While it’s partly correct to say many low-birth-rate Europeans and North Americans, and many ethnic Chinese, increasingly find religion unnecessary, the larger global trend is that religious people are proliferating because of high fertility in the Middle East, Africa and South-East Asia.

The main reason Islam, Catholicism and conservative Protestantism is expanding is not necessarily because they’re converting newcomers, Kaufman argues, but because their religions tend to be “pro-natal” and they have more children.

“What no one has noticed is that far from declining, the religious are expanding their share of the population: in fact, the more religious people are, the more children they have,” Kaufmann says in Shall the Religious Inherit the Earth? (Profile Books).

“The cumulative effect of immigration from religious countries, and religious fertility will be to reverse the secularization process in the West. Not only will the religious eventually triumph over the non-religious, but it is those who are the most extreme in their beliefs who have the largest families.”

Even while some critics have suggested Kaufmann’s projections are too adventurous and that he ignores the existential benefits of being part of a religious community or having a transcendent world view, his long-range demographic study is powerful.

He particularly punctures one liberal, secular platitude. Kaufmann’s data shows that conservative religious people do not necessarily have fewer children as they become more educated and urban.

“The World Values Survey results reveal that a woman’s religiosity is almost as important as her education in predicting how many children she has,” he says. “In some countries it is more important.
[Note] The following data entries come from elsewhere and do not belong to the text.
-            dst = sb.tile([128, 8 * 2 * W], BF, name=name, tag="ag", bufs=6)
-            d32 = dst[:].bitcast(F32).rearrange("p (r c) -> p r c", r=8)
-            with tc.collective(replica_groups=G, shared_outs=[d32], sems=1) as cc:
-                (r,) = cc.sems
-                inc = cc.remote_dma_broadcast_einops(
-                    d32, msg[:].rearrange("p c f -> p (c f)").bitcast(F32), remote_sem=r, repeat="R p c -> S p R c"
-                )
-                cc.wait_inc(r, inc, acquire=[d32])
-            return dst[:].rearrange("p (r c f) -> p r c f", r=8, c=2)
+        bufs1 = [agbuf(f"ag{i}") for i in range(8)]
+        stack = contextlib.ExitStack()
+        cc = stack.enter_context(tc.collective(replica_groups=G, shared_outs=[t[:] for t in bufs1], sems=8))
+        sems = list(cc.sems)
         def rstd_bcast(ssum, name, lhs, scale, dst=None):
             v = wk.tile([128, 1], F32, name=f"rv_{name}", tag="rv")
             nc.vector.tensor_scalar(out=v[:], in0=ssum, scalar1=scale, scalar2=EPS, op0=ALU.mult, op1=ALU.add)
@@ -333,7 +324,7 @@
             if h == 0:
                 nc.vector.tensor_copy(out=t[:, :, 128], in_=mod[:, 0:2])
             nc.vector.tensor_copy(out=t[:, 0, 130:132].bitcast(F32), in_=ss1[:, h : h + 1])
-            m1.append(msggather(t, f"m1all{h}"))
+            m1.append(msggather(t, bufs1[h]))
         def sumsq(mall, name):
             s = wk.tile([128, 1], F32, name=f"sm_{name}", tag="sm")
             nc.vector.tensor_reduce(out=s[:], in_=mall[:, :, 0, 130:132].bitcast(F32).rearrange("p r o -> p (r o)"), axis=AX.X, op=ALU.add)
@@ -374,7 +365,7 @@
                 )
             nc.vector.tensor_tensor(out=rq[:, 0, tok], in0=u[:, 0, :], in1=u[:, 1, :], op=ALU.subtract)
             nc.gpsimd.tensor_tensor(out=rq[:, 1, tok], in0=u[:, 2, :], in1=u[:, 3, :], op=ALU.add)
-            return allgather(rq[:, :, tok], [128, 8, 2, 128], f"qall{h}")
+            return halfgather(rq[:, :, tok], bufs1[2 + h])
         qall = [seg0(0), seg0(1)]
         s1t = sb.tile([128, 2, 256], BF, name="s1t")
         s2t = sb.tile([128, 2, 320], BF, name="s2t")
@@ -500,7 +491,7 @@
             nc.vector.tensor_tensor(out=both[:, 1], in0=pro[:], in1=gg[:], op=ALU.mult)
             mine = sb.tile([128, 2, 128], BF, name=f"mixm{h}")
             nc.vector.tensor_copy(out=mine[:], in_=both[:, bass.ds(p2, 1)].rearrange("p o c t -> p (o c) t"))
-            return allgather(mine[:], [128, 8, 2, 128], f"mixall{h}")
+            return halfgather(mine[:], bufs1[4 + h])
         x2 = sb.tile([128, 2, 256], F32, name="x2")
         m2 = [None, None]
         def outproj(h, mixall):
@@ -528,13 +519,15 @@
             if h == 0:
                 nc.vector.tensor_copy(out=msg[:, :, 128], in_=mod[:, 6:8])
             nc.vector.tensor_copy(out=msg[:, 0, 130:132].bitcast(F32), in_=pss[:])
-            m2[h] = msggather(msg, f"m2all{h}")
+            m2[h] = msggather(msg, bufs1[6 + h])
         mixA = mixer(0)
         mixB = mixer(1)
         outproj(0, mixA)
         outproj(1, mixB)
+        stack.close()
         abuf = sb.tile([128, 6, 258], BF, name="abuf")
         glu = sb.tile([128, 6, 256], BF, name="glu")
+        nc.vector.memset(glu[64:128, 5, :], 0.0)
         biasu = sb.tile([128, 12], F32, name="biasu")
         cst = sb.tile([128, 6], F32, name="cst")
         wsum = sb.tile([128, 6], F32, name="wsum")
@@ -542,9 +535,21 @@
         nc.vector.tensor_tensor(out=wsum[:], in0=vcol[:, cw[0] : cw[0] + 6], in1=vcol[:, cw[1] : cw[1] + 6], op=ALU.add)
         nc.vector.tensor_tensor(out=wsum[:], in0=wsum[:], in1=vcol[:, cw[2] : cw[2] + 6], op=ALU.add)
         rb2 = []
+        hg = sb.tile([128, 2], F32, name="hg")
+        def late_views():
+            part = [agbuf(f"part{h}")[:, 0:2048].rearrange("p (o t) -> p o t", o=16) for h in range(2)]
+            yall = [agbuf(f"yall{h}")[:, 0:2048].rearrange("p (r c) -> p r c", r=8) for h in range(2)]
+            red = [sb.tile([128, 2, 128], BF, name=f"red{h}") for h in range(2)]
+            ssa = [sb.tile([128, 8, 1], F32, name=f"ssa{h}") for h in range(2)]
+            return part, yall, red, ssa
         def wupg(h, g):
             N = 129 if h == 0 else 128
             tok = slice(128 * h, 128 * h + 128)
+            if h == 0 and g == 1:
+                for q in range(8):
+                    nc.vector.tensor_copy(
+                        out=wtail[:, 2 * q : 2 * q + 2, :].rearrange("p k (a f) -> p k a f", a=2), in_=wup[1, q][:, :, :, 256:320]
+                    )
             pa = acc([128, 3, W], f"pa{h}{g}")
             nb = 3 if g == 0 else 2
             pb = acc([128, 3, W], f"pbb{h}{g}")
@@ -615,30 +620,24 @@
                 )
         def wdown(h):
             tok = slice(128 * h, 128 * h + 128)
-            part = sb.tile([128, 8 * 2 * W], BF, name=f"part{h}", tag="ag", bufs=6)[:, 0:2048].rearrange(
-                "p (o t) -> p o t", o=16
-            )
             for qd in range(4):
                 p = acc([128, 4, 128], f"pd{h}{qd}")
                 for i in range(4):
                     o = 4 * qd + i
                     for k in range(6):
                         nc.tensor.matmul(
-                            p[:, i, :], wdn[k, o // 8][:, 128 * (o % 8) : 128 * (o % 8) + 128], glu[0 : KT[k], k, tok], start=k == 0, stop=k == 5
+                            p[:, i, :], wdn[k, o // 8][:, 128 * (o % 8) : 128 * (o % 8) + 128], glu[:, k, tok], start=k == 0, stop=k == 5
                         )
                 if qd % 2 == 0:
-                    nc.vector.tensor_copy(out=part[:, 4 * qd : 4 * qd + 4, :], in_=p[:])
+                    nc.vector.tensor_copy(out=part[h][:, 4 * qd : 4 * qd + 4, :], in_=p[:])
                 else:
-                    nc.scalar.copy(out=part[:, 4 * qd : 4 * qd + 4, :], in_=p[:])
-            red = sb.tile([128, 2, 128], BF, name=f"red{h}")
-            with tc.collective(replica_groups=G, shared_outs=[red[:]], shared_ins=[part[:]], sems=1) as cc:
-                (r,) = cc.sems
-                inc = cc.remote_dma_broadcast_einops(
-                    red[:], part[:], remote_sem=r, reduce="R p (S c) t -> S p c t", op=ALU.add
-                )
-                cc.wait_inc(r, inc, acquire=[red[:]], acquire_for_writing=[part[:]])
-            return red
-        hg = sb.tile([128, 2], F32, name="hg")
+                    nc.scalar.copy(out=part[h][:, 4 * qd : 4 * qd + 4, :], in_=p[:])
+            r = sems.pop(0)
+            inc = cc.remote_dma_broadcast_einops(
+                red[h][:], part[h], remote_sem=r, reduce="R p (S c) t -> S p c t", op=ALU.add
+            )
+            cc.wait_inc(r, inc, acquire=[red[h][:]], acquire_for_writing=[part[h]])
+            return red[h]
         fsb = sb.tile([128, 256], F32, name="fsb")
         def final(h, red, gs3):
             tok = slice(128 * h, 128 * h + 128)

Young, well-educated urban women who are religious have significantly higher birthrates than young, well-educated urban women who are not religious.”

Kaufmann also emphasizes the coupling of conservative religiosity and fertility is rapidly becoming a First World issue.

Because of increasingly high immigration rates to the West, Kaufmann projects regions such as Europe, the U.S., Canada and Australia will grow more religious. “Religion is coming to the West on the backs of immigrants.”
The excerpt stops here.